Collection of Open Source GIScience Projects
This week, we considered the question of how to manage error and uncertainty in geographic analyses. I have had experience with considering uncertainty in my geography classes at Middlebury. For instance, I enjoyed the section in the Longley et al. (2005) reading about confusion matrices, which I recognized from the Remote Sensing and Land Use course I took during the Fall 2020 semester. In Remote Sensing and in this course we have experienced comparing our results to similar outcomes (in Remote Sensing, we compared tree cover classifications to those of the Hansen Tree Cover Loss Dataset, and in this course we compared our hospital catchments to those of the Dartmouth Health Atlas). I also have externally validated Origin-Destination matrix results with Google Maps outputs and realized that the answers generated by my own analyses have been slightly off, which got me thinking about the concept of datasets with different lineages resulting in unsuspected errors. I also considered uncertainty and errors when compiling land cover raster data for my thesis. Due to the fact that most of my data came from the Vermont Open Geodata Portal (a vetted data provider) and because I truthfully feel unprepared to rigorously evaluate data for errors, I more or less assumed that mistakes in these data would be minimal and did not validate beyond performing a general visual “validation” of the land cover classifications in the dataset using aerial imagery on Google Earth Engine.
Figure 6.1 in the reading for this week reminded me of conversations we had in my cartography class about the importance of recognizing the power of maps as a representational tool. They are subject to distortion based on the conceptions and views held by the maker, and such subjectivity must be acknowledged by the map viewer (and hopefully by the cartographer as well). These human preconceptions determine how a phenomenon is measured and represented. This is another reason why the external review process is so important and should include not only a reproduction or replication of results but also a consideration of what might be distorting the analysis. Geographic researchers should be open to considering their own implicit biases and working to minimize their effect on the work at hand.
I appreciated that the reading mentioned the importance of acknowledging that errors are to be expected in GIS analyses. The idea of supplying caveats in reported results is necessary, but I could also see how this would be a fine line to walk, especially in the current context of academic pressure to publish significant and “confident” results. In addition, when there are numerous caveats that correspond to a given finding, it must be difficult to make “advancements” in the field of geography without a great deal of replication (which, of course, links back to the core concept of replicability and reproducibility as core tenets of good science).

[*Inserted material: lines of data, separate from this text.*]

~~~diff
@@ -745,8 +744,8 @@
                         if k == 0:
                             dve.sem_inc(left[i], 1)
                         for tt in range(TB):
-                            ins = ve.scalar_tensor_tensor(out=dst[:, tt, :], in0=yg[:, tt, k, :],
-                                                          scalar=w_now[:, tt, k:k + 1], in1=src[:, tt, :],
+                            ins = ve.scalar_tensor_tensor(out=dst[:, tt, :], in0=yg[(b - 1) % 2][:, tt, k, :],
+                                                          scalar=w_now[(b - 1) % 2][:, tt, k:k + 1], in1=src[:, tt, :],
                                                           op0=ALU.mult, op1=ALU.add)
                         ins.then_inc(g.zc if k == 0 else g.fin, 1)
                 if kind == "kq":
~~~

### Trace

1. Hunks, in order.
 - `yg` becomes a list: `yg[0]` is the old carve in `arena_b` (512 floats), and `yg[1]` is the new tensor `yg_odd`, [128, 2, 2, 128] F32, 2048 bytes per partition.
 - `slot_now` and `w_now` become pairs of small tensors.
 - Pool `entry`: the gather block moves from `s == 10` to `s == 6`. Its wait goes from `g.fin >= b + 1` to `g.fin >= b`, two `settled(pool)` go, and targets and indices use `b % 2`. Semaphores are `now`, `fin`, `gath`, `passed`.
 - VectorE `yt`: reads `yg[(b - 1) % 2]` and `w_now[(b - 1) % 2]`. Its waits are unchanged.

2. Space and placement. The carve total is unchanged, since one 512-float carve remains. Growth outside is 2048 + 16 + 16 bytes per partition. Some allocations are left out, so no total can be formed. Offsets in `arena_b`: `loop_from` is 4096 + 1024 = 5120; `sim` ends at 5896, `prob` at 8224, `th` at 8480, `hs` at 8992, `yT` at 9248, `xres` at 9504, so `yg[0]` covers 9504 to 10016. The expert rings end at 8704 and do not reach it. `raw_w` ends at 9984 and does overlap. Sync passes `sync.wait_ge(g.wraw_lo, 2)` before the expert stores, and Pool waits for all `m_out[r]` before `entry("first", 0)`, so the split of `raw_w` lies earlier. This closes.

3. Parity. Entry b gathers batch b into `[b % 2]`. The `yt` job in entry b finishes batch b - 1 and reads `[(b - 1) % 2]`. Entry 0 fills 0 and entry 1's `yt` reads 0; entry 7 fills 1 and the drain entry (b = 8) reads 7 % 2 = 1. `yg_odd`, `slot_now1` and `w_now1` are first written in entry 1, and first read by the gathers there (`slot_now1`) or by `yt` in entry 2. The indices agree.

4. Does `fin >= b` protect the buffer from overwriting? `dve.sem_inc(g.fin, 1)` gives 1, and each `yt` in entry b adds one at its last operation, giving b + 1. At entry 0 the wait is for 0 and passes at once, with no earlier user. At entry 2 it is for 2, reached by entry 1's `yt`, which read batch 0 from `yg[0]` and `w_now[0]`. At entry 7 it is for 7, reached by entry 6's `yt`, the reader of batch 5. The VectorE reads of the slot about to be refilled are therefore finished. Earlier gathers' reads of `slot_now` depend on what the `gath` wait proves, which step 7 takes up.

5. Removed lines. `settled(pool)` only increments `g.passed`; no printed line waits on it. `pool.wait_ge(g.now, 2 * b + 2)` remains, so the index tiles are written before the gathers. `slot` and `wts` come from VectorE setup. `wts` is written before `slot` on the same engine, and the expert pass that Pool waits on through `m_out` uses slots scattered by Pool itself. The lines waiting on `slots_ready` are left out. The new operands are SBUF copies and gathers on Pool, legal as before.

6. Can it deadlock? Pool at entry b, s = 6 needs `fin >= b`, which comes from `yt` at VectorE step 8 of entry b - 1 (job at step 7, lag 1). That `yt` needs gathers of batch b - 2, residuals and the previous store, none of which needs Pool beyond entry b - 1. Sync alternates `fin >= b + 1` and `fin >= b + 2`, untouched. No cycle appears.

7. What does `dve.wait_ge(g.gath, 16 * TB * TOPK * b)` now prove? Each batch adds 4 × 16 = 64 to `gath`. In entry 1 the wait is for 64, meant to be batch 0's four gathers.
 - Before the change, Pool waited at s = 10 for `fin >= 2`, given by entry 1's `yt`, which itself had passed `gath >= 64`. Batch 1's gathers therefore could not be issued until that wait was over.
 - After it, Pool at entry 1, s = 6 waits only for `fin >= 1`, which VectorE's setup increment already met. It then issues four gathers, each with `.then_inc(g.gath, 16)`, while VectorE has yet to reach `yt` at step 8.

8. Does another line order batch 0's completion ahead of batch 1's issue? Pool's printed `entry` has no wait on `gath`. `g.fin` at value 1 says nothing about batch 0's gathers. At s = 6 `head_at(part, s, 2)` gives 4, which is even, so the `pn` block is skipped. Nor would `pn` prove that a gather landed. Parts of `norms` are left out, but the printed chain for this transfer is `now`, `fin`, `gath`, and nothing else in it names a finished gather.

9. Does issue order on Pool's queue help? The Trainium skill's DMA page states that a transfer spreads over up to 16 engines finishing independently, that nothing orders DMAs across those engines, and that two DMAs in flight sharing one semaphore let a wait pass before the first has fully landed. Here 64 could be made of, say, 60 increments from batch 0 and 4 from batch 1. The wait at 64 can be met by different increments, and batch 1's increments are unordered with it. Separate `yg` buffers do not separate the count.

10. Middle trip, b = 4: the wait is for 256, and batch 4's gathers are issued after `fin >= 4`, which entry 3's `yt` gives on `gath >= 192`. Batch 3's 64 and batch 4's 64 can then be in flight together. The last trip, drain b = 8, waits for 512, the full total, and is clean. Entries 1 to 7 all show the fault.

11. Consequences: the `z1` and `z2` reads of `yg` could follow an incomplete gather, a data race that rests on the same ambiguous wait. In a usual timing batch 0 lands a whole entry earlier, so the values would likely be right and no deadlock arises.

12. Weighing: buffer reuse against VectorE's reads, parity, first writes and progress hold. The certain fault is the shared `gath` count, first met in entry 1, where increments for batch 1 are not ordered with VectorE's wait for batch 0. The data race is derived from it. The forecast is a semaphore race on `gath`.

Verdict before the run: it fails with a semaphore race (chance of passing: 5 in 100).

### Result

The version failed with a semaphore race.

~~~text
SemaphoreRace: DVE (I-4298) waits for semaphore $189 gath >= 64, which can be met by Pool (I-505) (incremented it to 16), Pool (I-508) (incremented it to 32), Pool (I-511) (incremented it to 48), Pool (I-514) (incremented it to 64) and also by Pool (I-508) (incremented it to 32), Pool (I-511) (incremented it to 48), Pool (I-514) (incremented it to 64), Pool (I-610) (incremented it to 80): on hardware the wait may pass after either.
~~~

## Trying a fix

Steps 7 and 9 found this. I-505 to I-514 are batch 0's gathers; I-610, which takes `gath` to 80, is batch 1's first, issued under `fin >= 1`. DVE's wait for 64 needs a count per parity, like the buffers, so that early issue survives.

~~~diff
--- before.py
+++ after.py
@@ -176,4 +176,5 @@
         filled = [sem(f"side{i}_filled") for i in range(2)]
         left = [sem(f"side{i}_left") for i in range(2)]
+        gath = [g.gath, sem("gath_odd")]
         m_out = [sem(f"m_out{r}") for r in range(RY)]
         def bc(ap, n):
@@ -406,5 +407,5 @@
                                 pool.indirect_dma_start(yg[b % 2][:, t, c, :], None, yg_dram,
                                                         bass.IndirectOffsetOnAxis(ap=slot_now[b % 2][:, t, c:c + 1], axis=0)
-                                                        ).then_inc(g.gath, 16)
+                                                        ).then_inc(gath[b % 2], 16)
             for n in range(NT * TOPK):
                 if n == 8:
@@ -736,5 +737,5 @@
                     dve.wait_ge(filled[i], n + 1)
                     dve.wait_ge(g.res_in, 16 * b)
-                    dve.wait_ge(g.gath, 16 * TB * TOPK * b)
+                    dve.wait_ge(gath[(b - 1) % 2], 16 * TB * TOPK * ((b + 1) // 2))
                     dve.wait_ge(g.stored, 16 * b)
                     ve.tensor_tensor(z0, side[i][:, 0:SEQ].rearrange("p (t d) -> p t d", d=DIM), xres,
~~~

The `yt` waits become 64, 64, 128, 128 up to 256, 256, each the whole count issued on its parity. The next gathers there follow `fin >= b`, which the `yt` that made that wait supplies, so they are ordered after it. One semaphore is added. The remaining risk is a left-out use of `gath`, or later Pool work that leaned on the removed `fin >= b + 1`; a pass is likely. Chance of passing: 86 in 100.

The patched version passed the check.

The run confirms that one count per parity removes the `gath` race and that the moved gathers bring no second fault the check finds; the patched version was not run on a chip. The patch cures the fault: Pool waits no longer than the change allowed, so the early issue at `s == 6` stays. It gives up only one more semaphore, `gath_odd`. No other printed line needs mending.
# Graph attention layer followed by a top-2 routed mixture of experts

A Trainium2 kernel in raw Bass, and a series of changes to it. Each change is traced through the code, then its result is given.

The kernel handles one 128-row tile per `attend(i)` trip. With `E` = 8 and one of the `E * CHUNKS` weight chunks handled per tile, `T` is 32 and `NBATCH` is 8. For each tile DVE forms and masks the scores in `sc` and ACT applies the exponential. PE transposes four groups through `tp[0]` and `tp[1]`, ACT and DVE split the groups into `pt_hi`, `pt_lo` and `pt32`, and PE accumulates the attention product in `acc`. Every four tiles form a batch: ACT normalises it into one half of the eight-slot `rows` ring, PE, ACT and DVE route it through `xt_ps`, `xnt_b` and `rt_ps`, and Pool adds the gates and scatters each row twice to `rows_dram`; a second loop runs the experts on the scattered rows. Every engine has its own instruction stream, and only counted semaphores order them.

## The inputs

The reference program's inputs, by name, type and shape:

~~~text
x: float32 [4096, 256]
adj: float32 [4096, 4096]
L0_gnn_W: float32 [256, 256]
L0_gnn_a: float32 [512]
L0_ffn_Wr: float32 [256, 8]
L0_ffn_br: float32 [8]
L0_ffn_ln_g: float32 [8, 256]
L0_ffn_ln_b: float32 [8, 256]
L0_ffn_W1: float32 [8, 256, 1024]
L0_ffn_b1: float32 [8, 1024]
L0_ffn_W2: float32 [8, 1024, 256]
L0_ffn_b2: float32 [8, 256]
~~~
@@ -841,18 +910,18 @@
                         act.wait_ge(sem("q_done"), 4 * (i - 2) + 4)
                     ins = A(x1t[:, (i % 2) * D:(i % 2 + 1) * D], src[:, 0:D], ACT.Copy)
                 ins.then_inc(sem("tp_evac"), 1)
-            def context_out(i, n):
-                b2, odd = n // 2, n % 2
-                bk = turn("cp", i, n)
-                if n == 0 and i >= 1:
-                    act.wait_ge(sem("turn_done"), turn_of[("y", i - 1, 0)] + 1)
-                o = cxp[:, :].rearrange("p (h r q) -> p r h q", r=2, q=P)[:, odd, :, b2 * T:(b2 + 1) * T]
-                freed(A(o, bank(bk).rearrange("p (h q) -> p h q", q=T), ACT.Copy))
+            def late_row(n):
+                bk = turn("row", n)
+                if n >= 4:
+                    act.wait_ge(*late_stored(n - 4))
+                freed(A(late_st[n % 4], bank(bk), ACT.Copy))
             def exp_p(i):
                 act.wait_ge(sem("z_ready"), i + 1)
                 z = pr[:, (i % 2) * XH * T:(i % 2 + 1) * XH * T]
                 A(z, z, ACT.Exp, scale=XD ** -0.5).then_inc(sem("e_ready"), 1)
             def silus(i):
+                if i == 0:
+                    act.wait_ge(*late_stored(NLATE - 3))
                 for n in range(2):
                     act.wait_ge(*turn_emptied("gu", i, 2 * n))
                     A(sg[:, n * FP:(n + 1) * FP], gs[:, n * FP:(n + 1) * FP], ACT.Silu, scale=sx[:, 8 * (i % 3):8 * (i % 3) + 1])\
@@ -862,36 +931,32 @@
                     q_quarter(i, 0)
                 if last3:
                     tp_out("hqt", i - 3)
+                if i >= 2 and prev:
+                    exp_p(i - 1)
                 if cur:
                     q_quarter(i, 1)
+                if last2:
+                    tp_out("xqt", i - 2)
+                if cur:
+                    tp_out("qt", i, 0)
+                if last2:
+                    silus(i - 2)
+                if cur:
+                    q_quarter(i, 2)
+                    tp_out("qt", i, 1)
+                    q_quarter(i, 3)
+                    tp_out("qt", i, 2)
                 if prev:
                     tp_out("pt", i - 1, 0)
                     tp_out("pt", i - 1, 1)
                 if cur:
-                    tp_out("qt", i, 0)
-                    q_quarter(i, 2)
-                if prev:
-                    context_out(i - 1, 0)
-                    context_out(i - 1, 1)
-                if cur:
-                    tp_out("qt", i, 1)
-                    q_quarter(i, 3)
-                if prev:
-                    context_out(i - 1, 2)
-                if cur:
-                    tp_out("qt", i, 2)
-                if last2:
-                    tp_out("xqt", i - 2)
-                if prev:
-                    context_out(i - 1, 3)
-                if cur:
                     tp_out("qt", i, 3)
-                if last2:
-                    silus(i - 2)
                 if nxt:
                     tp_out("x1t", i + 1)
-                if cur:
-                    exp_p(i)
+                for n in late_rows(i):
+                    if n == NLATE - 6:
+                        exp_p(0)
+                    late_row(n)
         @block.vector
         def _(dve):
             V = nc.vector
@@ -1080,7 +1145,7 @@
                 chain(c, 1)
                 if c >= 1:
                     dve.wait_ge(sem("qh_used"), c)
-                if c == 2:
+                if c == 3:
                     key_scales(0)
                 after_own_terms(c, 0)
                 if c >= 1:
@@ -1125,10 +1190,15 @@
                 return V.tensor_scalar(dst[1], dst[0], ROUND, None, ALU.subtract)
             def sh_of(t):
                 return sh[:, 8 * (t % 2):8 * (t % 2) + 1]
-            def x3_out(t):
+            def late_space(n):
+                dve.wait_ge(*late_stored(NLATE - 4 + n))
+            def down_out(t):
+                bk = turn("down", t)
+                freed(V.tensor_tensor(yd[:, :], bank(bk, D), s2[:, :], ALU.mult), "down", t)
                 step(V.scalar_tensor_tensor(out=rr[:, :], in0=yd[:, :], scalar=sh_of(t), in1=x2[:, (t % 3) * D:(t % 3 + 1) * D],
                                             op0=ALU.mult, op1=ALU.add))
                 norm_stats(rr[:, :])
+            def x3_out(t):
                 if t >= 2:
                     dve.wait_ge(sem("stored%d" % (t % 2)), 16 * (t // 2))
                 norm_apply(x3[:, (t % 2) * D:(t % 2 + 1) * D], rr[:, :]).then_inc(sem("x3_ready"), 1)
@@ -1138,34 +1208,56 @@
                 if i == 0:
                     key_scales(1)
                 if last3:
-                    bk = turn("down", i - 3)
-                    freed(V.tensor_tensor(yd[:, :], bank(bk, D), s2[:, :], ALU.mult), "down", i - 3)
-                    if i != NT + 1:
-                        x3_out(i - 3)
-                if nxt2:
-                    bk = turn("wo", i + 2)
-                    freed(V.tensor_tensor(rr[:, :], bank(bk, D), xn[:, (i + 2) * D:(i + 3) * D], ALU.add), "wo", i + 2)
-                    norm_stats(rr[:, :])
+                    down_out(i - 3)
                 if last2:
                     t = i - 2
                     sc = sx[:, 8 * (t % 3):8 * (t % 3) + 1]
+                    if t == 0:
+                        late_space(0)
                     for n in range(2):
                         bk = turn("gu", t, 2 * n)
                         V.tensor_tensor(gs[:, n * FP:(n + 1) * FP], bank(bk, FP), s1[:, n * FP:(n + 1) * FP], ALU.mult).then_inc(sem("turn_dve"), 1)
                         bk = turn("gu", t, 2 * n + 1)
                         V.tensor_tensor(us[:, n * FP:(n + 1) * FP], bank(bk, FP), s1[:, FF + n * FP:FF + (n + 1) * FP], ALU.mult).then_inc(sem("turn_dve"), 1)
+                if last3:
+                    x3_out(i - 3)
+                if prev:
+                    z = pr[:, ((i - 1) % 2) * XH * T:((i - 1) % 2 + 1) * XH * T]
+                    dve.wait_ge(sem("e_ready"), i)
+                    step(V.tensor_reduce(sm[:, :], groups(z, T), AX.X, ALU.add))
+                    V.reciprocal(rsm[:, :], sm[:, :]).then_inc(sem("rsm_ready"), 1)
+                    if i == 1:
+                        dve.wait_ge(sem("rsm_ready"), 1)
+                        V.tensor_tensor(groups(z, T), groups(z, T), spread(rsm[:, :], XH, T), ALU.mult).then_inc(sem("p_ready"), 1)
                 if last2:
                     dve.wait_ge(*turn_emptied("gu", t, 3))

Ultimately, it is necessary to acknowledge uncertainty, especially when you are publishing work that others might rely on or build on. Contained within that necessity, therefore, is the responsibility to have some idea of the scope of the impacts of error on output Longley et al. (2005) and the need to assess the quality of data. Analyzing the distributions of data (overall and within units of analysis), checking against similar data, analyzing the impacts of scale on results, and other such considerations are important to include as checks and/or caveats in a final analysis. Learning methods of doing internal and external validation should be a core aspect of geographic education, especially for those going on to do research. I really appreciated learning about confusion matrices in Remote Sensing, as without this form of validating an output, it feels as though a researcher is putting blind trust into the output of their analysis.
Readings:
Longley, P. A., M. F. Goodchild, D. J. Maguire, and D. W. Rhind. 2008. Geographical information systems and science 2nd ed. Chichester: Wiley. Print.